Cel Widzewa jest jasny od samego początku. Prezesi klubu powtórzyli to chyba setki razy – drużyna ma się utrzymać. Teraz, po 21. kolejkach, jest tego bardzo bliska. Ma 35 punktów. Według obliczeń prezesa Mateusza Dróżdża, aby się utrzymać, trzeba zdobyć jeszcze jeden punkt. Podzielił się tym w piątkowy wieczór na Twitterze.
O celach na cały sezon nie chce mówił Janusz Niedźwiedź. Trener Widzewa też od dawna powtarza, że dla niego i piłkarzy ważny jest każdy kolejny mecz i wygrana w nim. Powtórzył to całkiem niedawno, bo po pierwszym meczu rundy wiosennej z Pogonią Szczecin. Wtedy pytany był o cel, jaki ma jego zespół. – Gramy o to, aby wygrywać mecze. Jak wypełnimy pierwszy cel, który został postawiony przed sezonem, to proszę mi wierzyć, znacie nas, ten zespół się nie zatrzyma i będzie grał o to, żeby na końcu po ostatnim meczu kibice byli dumni z naszej postawy – zadeklarował.
Teraz, po zwycięstwie ze Śląskiem Wrocław, temat wrócił. – Ja nie będę mówił, ile punktów jeszcze nam brakuje – stwierdził. – Było coś założone przed sezonem i jeszcze nie zostało to osiągnięte.

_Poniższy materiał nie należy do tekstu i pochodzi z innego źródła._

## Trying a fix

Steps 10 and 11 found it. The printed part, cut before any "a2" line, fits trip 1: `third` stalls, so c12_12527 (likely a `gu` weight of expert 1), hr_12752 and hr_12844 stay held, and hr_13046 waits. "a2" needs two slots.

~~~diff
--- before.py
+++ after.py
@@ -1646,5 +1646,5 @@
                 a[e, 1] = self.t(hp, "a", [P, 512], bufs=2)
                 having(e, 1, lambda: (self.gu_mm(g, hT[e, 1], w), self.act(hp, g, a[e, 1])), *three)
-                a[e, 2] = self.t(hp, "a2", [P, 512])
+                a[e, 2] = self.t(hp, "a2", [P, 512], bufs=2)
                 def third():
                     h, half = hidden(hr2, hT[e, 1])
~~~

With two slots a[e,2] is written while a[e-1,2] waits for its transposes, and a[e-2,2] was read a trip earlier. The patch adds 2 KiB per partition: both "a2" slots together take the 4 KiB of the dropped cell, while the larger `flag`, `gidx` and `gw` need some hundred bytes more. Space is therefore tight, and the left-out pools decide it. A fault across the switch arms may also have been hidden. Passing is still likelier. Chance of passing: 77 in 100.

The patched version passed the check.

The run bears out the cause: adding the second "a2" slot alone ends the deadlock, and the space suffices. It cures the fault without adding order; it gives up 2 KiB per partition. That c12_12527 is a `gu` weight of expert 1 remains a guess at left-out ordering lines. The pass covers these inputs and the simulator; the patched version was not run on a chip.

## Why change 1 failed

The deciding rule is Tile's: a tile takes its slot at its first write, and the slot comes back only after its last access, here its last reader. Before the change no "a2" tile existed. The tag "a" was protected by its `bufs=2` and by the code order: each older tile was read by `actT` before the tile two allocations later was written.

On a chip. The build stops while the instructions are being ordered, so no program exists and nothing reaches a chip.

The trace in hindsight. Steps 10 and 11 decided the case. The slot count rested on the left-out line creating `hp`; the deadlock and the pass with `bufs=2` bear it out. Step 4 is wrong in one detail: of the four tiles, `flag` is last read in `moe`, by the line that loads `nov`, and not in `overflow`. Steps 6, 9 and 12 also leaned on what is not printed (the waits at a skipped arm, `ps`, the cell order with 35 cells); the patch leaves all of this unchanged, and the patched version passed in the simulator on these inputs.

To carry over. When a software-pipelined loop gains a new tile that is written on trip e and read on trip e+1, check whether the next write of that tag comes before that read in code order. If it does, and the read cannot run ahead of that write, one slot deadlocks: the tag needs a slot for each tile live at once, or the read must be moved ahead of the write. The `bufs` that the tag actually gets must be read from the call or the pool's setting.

Powtarzam, że naszym celem jest zwyciężanie, chcemy wygrywać i nie będziemy się na nic oglądać. Nie skupiamy się na tym, co było, na tabeli, bo to do niczego nie prowadzi. Naszym celem jest punktowanie i dzisiaj wywalczyliśmy 3 punkty. z czego się bardzo cieszymy.
Według prezesa Widzewa do utrzymania potrzeba zatem 36 punktów. Jak było w poprzednich sezonach? W ostatnim 15. miejsce zajął Śląsk, który zgromadził 35 punktów. W rozgrywkach 2020/2021 spadał tylko jeden zespół. Przedostatnia drużyna zgromadziła 29 punktów.
W sezonie 2019/2020, by się utrzymać trzeba było zdobyć co najmniej 41 punktów.